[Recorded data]
* * *
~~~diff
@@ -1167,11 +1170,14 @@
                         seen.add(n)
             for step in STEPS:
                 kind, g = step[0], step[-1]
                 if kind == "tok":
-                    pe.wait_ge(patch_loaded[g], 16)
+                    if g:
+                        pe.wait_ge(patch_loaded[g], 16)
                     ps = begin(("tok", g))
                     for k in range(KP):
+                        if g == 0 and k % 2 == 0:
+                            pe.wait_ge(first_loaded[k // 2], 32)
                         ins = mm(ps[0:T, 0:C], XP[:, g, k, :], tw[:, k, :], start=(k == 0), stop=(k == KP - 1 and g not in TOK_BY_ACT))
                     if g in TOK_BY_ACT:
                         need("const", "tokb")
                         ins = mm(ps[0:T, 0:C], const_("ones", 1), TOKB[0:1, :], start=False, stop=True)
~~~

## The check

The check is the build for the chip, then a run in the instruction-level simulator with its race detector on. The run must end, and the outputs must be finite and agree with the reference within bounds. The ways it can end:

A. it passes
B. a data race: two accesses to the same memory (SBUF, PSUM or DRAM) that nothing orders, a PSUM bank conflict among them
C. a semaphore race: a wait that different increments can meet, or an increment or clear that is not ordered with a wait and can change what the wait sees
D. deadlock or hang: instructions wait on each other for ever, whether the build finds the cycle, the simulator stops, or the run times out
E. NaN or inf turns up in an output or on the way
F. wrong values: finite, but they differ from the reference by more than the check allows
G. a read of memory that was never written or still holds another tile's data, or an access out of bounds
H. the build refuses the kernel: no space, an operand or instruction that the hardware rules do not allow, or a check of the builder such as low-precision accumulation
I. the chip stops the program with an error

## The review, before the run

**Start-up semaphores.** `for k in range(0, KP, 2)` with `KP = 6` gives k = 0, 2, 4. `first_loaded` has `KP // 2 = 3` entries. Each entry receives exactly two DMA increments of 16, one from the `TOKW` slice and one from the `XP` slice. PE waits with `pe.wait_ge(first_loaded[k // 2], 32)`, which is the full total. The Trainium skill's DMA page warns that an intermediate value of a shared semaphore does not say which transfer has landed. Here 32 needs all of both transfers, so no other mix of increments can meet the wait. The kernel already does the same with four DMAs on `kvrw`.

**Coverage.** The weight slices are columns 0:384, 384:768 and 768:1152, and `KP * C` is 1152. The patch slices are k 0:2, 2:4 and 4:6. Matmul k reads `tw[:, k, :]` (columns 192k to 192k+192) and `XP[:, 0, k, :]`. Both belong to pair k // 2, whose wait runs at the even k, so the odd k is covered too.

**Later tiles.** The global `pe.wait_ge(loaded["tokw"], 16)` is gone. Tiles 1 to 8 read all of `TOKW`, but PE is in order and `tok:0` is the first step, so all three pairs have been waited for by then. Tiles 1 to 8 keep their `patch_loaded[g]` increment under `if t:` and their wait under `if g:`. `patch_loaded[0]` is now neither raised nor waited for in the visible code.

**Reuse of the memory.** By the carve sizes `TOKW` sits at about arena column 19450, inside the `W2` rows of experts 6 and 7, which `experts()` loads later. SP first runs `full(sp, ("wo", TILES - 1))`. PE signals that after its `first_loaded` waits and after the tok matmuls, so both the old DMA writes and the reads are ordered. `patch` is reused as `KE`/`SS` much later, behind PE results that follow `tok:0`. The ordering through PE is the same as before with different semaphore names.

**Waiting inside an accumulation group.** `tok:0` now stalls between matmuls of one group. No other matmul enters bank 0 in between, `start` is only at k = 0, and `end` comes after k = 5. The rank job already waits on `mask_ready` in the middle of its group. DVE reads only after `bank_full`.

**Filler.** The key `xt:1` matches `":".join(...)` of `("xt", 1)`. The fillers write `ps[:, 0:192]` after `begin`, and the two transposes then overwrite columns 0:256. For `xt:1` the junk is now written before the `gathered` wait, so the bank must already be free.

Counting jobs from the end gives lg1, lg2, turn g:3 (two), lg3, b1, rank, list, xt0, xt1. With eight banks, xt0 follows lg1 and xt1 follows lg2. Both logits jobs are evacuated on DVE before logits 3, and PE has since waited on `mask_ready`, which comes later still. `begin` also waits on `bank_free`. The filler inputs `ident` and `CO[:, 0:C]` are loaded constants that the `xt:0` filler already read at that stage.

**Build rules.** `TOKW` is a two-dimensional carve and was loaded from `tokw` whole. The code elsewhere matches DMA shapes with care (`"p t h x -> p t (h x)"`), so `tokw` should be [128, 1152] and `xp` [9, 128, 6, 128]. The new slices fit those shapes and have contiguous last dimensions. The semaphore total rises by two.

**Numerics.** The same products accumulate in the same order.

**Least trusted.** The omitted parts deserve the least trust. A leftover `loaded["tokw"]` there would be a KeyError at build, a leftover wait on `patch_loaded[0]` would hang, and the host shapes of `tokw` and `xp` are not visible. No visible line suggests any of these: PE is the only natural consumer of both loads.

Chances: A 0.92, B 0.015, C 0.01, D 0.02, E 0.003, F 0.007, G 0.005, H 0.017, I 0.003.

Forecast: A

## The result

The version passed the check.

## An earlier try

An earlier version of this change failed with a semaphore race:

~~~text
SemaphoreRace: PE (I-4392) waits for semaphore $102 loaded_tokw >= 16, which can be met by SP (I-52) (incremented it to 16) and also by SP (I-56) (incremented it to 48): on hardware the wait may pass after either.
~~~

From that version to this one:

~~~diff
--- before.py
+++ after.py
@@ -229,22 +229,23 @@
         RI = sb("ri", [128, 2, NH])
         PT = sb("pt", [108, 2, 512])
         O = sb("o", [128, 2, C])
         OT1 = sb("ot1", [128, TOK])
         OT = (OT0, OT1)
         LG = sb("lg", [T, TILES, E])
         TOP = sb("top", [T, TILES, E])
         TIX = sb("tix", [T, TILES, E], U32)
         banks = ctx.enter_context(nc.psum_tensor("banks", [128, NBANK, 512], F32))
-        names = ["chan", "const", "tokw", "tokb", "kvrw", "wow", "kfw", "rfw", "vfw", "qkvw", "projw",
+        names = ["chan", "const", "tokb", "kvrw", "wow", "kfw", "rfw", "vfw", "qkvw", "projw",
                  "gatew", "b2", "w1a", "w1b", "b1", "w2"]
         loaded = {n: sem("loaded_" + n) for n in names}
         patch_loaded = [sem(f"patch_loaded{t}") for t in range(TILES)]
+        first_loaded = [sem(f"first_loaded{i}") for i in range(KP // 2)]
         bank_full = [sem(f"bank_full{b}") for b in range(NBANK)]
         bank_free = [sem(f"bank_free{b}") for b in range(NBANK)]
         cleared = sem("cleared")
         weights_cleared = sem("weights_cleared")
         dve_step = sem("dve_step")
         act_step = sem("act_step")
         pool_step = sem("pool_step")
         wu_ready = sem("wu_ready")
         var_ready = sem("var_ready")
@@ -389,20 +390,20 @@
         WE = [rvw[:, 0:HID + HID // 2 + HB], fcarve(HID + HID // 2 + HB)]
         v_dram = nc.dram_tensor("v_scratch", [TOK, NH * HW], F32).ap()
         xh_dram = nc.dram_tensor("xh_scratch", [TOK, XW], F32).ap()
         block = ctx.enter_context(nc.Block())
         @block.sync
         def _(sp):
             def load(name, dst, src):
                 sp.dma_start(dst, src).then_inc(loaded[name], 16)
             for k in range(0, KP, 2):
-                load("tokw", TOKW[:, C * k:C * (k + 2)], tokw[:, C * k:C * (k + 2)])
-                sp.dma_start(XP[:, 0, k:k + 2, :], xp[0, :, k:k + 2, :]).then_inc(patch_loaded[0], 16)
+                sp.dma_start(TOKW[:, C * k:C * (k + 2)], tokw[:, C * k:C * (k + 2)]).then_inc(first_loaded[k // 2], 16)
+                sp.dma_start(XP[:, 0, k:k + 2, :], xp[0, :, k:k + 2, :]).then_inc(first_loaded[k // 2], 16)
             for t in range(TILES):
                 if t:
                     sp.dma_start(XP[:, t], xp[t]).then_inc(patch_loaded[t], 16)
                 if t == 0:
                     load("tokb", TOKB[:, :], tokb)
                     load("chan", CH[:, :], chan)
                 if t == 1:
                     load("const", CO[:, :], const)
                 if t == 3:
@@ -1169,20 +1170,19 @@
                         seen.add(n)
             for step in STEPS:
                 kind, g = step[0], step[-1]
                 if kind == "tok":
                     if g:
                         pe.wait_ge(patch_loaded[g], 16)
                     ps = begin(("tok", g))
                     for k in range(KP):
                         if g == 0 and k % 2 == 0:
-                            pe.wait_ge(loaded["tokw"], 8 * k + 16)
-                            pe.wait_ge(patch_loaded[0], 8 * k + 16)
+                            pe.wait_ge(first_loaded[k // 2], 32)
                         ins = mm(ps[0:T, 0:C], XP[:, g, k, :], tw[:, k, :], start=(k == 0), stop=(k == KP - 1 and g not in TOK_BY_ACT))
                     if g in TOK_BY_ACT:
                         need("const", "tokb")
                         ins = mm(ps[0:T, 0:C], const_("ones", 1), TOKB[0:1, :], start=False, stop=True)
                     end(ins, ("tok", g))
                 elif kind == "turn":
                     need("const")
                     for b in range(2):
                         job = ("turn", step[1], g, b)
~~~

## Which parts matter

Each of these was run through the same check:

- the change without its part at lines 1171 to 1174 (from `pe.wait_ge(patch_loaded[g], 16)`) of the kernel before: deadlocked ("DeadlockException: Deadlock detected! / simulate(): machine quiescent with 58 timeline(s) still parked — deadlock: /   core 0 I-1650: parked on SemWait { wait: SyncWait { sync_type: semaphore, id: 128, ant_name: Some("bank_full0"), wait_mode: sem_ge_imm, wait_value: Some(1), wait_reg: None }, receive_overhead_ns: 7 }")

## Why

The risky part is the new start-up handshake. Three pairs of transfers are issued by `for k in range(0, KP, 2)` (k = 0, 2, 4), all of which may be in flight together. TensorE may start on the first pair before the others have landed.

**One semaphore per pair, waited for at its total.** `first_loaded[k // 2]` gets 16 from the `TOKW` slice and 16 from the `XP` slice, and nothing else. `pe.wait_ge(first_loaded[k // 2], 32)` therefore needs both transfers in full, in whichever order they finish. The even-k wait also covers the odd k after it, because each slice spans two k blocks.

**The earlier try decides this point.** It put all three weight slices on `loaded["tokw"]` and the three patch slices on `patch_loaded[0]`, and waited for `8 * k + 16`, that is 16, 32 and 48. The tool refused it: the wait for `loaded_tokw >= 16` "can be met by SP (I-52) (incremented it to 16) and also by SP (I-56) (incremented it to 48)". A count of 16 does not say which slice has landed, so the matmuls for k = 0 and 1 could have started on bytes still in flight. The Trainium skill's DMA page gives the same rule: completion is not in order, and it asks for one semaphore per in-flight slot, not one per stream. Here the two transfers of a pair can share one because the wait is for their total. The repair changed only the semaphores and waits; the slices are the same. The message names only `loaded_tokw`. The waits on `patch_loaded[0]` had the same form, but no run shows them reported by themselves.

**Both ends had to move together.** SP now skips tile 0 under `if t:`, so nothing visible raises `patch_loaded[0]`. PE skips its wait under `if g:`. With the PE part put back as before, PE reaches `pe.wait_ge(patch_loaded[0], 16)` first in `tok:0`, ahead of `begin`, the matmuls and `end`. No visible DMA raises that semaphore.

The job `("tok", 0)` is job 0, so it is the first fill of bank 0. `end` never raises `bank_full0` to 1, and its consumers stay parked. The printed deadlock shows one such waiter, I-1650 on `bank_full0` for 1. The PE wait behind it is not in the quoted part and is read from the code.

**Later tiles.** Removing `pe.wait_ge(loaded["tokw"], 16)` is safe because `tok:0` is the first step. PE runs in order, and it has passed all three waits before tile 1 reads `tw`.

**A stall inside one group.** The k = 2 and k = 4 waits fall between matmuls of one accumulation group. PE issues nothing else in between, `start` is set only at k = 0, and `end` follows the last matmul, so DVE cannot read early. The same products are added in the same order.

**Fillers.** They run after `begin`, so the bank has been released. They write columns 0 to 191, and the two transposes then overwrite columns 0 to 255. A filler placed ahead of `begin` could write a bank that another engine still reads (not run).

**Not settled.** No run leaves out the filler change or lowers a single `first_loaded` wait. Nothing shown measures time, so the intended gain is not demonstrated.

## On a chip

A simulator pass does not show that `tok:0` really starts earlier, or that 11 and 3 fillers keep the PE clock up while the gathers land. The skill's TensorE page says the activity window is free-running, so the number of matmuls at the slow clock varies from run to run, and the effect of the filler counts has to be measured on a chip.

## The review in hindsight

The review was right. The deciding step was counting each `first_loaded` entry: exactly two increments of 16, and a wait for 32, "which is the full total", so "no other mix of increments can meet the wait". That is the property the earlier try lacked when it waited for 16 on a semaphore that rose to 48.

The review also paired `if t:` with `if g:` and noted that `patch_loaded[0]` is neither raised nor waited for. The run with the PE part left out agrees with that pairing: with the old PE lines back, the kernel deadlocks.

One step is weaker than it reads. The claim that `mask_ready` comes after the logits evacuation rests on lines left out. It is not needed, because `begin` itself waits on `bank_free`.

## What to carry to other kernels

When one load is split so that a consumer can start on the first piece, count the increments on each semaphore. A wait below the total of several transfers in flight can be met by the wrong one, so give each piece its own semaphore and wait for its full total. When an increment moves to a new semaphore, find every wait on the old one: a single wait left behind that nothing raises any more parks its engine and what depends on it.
* * *
[YOUR GOAL] In the records above, how many lines hold "this"? Only the number is wanted.

[SOLVED PROBLEM] 3